In Canberra today over 3,000 people went out of their way, coming in on 30 buses from more than 1000 km away, to let Julia Gillard know that Australians do not want her Carbon Tax. The news made every major broadcast for several minutes. Protesters were referred to as “climate skeptics” (mostly).
Other rallies around Australia got hundreds of people even though they were organized in a hurry, with no advertising, and with no pre-formed coalition of networked groups. There was a very good crowd at the Perth rally on a hot day during business hours, and one heckler (John Brookes). The mood was striking.
This is random shoe-string grassroots action at the last minute and look what it can achieve. It’s just beginning.
The photo gallery at the Australian makes it clear how decidedly normal most people were and what their main messages are.
This is mainstream Australia rising up, yet already the Big-Green-PR machine is at work, doing all it can to deny the undeniable. As I drove home in Perth after our rally, ABC news-radio didn’t mention that 3,000 people had gathered, nor that protests had happened all over the country, they may have said that earlier, but all I heard was how Tony Abbot was under a “cloud” for having spoken at a rally with “extremists” — The Telegraph headlined it too. Labor MP Nick Champion, Labor Party backbencher, gets press time for for his free shot at calling them “extremists“. It’s just another form of name-calling, and if the media had any standards they would not propagate the namecalling without demanding he substantiate it. (Do write and tell me if any journalist asked Champion to explain why it’s extreme to ask for major policies to be put to an election first, or why we ought to expect some achievable outcome when we pay billions — other than earning brownie-points for the UN). Does the word “extreme” mean anything?
Bill Bard says…
Aussi anti carbon tax rallies. ‘good on em’
Thousands of protestors are challenging Prime Minister, Julia Gillard’s, “undemocratic” climate policies demanding either an immediate election or that her government drops all such proposals. They say imposing the taxes would be a betrayal of democratic principles because Gillard was elected with no mandate to raise any such taxes.

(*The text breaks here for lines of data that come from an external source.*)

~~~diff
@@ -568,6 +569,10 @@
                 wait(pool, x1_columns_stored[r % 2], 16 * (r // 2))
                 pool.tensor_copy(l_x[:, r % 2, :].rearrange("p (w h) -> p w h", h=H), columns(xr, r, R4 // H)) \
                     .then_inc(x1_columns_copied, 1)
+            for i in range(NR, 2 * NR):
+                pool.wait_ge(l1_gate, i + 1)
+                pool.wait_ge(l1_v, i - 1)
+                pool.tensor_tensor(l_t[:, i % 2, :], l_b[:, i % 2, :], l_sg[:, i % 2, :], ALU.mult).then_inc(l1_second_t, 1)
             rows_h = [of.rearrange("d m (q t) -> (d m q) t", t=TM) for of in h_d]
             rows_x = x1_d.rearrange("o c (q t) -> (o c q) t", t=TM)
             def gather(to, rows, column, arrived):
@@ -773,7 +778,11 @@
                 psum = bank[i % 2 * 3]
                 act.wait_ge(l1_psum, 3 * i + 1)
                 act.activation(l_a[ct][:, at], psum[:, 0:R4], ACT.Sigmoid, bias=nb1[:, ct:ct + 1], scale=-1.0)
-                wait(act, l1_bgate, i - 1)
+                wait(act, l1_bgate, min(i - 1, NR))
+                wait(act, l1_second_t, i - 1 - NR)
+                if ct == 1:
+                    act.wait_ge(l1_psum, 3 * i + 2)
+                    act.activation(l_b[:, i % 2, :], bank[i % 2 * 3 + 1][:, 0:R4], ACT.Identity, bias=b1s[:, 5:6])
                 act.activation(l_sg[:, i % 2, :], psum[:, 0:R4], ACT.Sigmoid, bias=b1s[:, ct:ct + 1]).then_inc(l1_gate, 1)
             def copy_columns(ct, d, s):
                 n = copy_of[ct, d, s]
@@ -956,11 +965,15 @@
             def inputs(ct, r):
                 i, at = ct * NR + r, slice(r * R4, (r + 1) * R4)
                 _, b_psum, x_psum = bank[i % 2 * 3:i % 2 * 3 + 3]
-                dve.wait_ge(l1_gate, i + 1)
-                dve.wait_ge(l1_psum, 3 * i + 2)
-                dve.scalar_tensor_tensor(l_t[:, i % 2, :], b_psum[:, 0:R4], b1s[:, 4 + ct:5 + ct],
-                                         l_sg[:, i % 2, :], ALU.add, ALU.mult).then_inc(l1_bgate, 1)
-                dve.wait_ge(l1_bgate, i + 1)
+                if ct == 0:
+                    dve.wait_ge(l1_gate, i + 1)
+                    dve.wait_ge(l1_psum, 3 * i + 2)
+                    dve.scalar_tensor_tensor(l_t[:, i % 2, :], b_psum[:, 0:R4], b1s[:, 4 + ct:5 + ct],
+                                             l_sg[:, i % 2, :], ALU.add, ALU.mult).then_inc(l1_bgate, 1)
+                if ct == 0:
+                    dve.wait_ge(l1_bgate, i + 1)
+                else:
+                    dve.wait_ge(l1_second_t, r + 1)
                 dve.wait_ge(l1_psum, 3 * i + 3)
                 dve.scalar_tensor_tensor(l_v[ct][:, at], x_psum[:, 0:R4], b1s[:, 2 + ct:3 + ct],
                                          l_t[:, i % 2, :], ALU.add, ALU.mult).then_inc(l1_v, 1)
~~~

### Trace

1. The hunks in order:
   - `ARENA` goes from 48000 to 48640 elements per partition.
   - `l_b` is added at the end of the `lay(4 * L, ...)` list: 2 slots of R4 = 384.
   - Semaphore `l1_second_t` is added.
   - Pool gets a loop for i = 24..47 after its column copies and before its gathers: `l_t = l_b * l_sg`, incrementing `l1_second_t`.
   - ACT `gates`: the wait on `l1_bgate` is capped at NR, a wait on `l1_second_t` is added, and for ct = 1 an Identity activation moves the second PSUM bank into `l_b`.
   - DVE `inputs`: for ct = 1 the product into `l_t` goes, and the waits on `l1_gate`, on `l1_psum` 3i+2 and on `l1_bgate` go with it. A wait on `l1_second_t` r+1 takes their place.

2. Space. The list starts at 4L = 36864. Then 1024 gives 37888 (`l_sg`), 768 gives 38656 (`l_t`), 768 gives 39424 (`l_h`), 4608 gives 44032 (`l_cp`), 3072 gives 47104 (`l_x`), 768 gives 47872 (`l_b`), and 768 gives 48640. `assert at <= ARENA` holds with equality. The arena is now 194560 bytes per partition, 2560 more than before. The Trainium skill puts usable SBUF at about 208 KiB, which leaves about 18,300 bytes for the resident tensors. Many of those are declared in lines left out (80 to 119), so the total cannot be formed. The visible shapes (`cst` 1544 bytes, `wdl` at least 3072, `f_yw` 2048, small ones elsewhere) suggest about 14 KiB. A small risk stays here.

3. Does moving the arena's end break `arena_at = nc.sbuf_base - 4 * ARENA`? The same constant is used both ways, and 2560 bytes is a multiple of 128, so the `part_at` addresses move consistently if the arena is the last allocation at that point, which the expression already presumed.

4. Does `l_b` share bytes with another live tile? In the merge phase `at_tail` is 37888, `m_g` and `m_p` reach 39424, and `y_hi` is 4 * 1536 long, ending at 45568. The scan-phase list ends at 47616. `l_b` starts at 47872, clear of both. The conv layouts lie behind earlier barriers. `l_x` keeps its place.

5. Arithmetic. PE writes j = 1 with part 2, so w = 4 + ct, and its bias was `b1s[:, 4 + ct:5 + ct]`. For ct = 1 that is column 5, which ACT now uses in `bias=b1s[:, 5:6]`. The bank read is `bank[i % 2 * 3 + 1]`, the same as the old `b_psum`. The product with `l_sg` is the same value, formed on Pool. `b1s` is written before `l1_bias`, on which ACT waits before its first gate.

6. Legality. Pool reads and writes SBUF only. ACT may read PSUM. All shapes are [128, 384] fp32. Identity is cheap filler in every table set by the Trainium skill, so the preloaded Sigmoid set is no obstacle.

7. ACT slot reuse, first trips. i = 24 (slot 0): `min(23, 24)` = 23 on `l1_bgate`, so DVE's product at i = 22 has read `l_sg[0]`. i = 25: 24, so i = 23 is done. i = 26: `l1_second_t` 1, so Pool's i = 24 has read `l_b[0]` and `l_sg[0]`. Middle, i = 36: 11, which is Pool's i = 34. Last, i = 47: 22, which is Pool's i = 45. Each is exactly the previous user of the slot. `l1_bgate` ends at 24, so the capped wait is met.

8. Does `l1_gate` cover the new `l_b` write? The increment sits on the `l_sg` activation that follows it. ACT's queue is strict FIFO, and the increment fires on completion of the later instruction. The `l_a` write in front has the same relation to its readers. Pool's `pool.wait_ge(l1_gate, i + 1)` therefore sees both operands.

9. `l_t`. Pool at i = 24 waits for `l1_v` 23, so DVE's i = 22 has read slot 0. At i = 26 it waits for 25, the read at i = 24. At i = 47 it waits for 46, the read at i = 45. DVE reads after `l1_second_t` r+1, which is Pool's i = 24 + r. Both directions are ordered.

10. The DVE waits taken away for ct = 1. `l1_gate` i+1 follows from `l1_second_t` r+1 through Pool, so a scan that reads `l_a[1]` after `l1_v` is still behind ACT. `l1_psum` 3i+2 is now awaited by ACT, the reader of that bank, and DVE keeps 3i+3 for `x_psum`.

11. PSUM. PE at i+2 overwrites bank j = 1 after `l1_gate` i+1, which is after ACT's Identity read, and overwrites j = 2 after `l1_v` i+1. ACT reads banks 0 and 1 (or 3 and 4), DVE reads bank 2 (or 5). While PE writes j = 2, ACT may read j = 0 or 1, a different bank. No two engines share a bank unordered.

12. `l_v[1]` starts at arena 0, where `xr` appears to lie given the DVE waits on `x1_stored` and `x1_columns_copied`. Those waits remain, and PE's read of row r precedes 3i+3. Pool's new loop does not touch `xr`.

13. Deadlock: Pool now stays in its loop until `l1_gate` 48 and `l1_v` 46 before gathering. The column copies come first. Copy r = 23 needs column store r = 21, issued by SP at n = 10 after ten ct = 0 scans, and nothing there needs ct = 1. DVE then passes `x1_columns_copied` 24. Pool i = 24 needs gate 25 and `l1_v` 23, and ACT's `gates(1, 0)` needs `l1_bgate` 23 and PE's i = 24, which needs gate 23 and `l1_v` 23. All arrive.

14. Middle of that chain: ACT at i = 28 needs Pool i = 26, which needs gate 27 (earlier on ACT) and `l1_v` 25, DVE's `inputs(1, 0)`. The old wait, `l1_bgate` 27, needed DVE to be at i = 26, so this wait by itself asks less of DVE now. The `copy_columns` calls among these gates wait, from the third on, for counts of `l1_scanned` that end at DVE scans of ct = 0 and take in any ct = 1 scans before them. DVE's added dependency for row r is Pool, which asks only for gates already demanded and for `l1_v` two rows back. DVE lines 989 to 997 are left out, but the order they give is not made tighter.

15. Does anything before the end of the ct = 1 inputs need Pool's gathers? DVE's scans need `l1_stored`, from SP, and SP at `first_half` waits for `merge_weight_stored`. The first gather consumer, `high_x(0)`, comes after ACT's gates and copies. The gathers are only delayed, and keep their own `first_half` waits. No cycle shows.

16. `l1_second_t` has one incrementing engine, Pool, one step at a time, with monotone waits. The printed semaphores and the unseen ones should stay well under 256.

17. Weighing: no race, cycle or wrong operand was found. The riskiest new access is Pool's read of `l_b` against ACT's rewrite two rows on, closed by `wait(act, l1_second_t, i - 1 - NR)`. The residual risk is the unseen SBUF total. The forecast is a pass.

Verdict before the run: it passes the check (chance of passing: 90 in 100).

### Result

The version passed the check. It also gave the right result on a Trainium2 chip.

Speaking at the event will be leading MPs and scientists opposed to climate taxes. In response one Government Minister (Albanese) labeled the rally participants as ‘ratbags.’
A press release by organizer, Viv Forbes, Chairman of the Carbon Sense Coalition (March 23, 2011) announces that 22 diverse associations representing tens of thousands of Aussies will put the Gillard government’s environmental tax policies to the test. The Carbon Sense Coalition claims “thousands of Australians all over the country have signed a letter to Prime Minister Julia Gillard opposing the carbon tax.”